Shoppers leave gloves, masks, wipes in parking lots — and it’s a problem

Tribune Content Agency

DETROIT — The spreading coronavirus pandemic is leading to an outbreak of another kind: pollution.

Protective gloves, masks and disinfecting wipes are frequently showing up on the ground instead of in trash bins. It’s not only unsightly, it potentially poses problems for the environment, for wastewater treatment plants — and, at least remotely, provides a possible pathway to infecting others with the COVID-19 virus.

It seems to particularly be a problem outside of supermarkets and big-box retail stores, where patrons shop wearing gloves, then discard them in the parking lot, on the pavement.

Muskegon resident Sham Six described the problem in a Facebook post:

“I am just stupefied by the stupidity and absolute disrespect people have for others,” she wrote. “I went to Walmart to pick up prescriptions for my mom and could not believe all the gloves, masks and wipes thrown all over the parking lot. It’s so sad and just pisses me off. People please! How are we suppose to stop the spread of anything when you throw contaminates all over for others to clean up?”

It’s not an isolated occurrence. The Free Press checked the parking lots of four local stores. Here’s what it found:

At the Kroger supermarket on Union Lake Road in Commerce Township, 20 protective gloves of various types and colors were found strewn on the parking lot pavement.

At the Walmart Supercenter on North Pontiac Trail Road in Commerce Township, 12 gloves were found strewn throughout the parking lot.

At the Meijer store on Haggerty Road in Commerce Township, seven gloves were in the parking lot.

At the Target store on Haggerty Road in Walled Lake, 12 gloves were strewn about the parking lot.

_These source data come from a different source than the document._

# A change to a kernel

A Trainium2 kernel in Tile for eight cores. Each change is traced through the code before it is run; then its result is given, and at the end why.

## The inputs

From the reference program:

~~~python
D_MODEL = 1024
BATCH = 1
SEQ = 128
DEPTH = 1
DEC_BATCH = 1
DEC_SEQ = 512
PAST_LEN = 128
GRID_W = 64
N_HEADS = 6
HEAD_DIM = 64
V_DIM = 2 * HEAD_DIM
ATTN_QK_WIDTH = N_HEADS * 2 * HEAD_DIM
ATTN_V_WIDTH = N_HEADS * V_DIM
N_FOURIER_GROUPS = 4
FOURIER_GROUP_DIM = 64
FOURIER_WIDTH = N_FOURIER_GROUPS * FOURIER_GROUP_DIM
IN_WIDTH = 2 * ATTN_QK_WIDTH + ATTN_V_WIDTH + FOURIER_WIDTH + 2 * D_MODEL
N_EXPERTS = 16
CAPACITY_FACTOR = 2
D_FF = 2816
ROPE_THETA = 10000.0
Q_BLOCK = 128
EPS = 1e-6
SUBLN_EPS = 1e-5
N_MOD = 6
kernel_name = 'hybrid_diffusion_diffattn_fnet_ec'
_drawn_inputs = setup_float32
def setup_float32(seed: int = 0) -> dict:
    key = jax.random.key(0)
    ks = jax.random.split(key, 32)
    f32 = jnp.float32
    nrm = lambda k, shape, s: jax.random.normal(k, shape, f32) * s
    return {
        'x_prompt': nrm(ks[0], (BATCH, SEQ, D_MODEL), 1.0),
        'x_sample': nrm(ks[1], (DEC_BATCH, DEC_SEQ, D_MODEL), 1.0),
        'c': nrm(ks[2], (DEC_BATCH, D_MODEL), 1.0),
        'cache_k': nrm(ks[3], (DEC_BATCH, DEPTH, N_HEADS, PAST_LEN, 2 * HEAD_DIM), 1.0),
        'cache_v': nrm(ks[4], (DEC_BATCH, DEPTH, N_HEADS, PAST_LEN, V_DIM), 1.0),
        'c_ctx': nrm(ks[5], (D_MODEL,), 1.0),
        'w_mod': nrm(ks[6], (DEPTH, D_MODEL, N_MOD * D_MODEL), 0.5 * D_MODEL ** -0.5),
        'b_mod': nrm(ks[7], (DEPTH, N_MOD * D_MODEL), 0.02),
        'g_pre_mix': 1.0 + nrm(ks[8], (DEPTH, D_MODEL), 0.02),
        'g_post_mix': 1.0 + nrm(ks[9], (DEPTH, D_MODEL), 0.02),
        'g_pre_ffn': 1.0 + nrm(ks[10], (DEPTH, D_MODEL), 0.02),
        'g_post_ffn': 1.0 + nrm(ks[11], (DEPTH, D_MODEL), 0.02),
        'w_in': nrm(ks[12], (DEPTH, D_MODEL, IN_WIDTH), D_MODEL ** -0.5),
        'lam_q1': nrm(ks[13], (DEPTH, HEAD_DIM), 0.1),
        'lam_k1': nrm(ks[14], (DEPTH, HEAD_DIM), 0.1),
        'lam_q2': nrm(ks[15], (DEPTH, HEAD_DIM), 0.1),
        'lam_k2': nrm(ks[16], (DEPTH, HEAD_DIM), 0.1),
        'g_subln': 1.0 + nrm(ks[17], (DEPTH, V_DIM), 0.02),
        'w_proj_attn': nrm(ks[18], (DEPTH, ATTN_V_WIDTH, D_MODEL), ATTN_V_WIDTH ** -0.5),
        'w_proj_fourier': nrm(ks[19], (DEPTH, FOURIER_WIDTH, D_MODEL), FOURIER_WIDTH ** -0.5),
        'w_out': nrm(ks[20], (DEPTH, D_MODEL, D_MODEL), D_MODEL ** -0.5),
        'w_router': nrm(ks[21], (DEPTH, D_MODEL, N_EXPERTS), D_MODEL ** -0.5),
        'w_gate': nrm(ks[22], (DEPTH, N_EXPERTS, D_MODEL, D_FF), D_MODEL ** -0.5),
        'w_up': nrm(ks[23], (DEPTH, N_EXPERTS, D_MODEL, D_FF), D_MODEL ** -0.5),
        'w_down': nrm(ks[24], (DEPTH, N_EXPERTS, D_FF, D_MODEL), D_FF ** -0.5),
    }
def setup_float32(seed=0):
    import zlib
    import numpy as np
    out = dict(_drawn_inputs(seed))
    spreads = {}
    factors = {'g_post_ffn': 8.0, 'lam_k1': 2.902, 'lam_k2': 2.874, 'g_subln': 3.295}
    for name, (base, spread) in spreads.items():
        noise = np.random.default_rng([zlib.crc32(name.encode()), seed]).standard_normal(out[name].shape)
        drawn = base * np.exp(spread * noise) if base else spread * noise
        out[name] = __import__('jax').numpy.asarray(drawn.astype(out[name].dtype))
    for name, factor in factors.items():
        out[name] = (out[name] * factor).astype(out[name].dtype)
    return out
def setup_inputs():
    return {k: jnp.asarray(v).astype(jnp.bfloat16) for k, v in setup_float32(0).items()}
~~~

The most common kinds of protective gloves, made of nitrile, a synthetic rubber, latex, vinyl or other similar materials will last in the environment for years, decades, even centuries, said Nathan Murphy, state director of Environment Michigan, a nonprofit environmental advocacy group based in Ann Arbor.

“In the meantime, they’re out there harming wildlife, like we know plastics pollution already does,” he said.

One of the protective gloves the Free Press found, outside the Kroger supermarket in Commerce Township, was on top of a storm sewer grate, ready to fall through the cracks at the slightest movement.

Throughout most of southeast Michigan, those storm drains lead, unfiltered, to water bodies such as the Clinton or Rouge rivers, ultimately reaching Lake St. Clair and the Great Lakes in many cases, Murphy said.

“There’s a reliance on proper disposal to keep them out of the environment,” he said. “Anyone who’s seen the plastics litter along our beaches knows too much of this stuff is ending up in the environment. Now you’re seeing that with these gloves in those parking lots. It’s a real disappointment because most of those box stores have trash cans right by the doors.”

And the gloves probably are unhelpful when it comes to COVID-19, said Dr. Daniel Havlichek, chief of the Division of Infectious Diseases at Michigan State University.

“The gloves aren’t going to provide any substantial protection — hand-washing (after shopping) would be much better,” he said.

Havlichek said it’s “theoretically possible” that the carelessly discarded gloves pose a COVID-19 exposure threat to whomever picks them up. But an exposure is far more likely from a hard surface or the respiratory secretions from someone coughing or sneezing nearby.

“As a doctor, you never say never,” he said.

Disinfectant wipes are a great way to clean hard surfaces and kill the virus. But such wipes aren’t made for flushing — even those labeled flushable aren’t particularly biodegradable.

The City of East Jordan, in a March 19 Facebook post, illustrated the problem with a matted glob of wipes pulled from the city’s sewer system.

“Our sewer department is seeing an increase in wipes plugging the collection system pumps and pipes,” city officials stated. “Each time a pump gets plugged, an operator has to open it up and manually remove them, exposing themselves to the very same germs you were trying to avoid.”

The solution to all of this pollution isn’t complicated: Proper disposal in a trash can.

“Would you blow your nose and throw your Kleenex on the ground?” Havlichek said. “That’s not good. That’s rude, and not the way we behave in a civilized society.”